Stretching the Truth

After summertime stops in such locales as Hollywood, San Diego, and Centerville, the Funky Train has returned to familiar Westview. Today’s stop: the Fitness Center, where once again Funky endures the scorn of his still-nameless trainer, whom we call Fitness Girl.

These Fitness Girl arcs get me to wondering where Mr. “Write What You Know” works out. Maybe at the Medina Tone Fitness Center (motto: “Pain is temporary. Quitting lasts forever”)? I mainly wonder because of the way he draws fitness equipment: Funky is ensconced in what looks like a giant infant swing.  His submissive attitude in panel 3, under Fitness Girl’s disdainful gaze, infantilizes him further still. Here is a guy who at least tries to get fit: we see him run–well, jog; play tennis, and put up with this sneering witch of a “personal trainer.” He should be looking and feeling a little better, but Batiuk persists in portraying him as an elderly, hapless schlub.

What’s a Hemingway?

Major props as always to Beckoning Chasm, and to David O, Epicus Doomus, and Oddnoc, for helping me keep the snark fires burning every day!
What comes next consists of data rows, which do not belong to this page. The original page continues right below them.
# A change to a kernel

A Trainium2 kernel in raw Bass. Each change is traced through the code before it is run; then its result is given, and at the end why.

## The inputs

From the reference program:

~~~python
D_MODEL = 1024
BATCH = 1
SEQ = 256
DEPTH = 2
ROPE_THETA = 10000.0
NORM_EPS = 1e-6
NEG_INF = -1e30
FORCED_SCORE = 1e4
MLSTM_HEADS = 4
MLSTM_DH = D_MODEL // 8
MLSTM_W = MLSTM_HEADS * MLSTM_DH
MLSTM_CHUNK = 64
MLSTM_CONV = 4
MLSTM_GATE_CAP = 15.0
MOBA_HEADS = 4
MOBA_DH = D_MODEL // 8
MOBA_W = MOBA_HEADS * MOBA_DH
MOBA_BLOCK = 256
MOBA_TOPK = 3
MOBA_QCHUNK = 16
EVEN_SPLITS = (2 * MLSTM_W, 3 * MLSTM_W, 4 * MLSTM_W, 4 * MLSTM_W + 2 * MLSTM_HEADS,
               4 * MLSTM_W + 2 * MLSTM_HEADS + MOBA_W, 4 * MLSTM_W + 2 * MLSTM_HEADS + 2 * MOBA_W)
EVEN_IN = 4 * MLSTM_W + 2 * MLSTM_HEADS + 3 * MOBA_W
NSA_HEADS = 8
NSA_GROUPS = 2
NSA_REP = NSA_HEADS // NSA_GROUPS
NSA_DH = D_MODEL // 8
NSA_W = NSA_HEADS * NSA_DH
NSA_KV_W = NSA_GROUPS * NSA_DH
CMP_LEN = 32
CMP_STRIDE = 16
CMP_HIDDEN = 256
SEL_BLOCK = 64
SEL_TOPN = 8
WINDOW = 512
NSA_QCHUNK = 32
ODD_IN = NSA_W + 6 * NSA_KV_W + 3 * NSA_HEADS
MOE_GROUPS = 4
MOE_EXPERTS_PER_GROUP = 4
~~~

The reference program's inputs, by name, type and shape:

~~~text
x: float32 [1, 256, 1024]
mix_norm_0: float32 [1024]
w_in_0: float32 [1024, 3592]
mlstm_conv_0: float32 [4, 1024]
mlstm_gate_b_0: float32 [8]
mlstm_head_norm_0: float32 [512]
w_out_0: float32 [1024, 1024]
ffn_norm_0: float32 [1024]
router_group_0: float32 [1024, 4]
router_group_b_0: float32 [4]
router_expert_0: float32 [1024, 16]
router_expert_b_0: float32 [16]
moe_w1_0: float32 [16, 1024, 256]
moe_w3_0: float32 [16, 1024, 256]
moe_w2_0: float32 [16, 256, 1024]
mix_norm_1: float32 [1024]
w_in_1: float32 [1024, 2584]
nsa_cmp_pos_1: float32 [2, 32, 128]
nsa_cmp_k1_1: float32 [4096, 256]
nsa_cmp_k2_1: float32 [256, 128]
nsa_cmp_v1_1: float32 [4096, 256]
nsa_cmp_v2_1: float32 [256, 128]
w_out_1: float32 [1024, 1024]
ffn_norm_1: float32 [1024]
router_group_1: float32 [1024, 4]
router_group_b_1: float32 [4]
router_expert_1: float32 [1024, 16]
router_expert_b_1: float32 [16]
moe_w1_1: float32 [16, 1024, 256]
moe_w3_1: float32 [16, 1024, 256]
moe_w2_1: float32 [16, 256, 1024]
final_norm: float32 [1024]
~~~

As the first autumn leaf drops, Les and Cayla pack up the old porch swing.  What is surely intended to be romantic small talk could be read as icy, dismissive sarcasm with the addition of some quotation marks:

I’m glad you’re home, “Hemingway”…I missed you while you were “doing your Hollywood thing.”

After all, Les’ ultimately doomed movie project once promised big bucks and dreams of stardom. Instead, he’s back in Ohio with nothing to show for his time in LaLa Land.

On a side note: every Sunday strip since August 3 has had these black borders around the panels…is Batiuk finally copping to how morbid and depressing his strip is?

Up in the Atiuk

Link to today’s strip.

Again, we are lacking any of our regular Funky Winkerbean cast…which is fine by me.  Young Blonde is watching what the youth of today are always watching–caterwauling blondes.  I mean, look at the mouth on that TV woman.  Did someone just hand her a comic book?

Meanwhile, Jff is up in the atiuk, transported by joy.  Much as I criticize, it is nice to see someone in any Batiuk work enjoying life.  And if “enjoying life” means reading comics, eating cookies and drinking milk, well, I’m not going to make trouble.  (By the way, if you’re wondering what’s going on anatomically, I think Jff is holding the cookie with his right hand, not holding both cookie and comic in some twisted left hand.) It’s also refreshing to see someone enjoy a comic book as a story being told, rather than just a handful of old pulp pages stapled together and intended to be stored for future worship.

Enjoy your comic, Jff!  Don’t let the fact that you’ll probably die tomorrow spoil the mood.   Whoops!  I didn’t mean that.  Whew!  Almost won a Pulitzer there!

Starting tomorrow, Fearless Leader returns.  Thanks for your indulgence!

Lock Up The Weapons

Link to today’s strip.

Wow, Jff continues to delve deeply into complete mania…over a comic book.  I’m sure glad Holly didn’t give him two comic books, or we’d be looking at exploded brains all over the walls.  And now we can see whose birthday, briefly glimpsed yesterday, is being celebrated (I had the idea that it was Jff’s birthday, and Holly had scribbled a message on the comic book in grease pencil).  It’s Daisy Air Rifle’s birthday!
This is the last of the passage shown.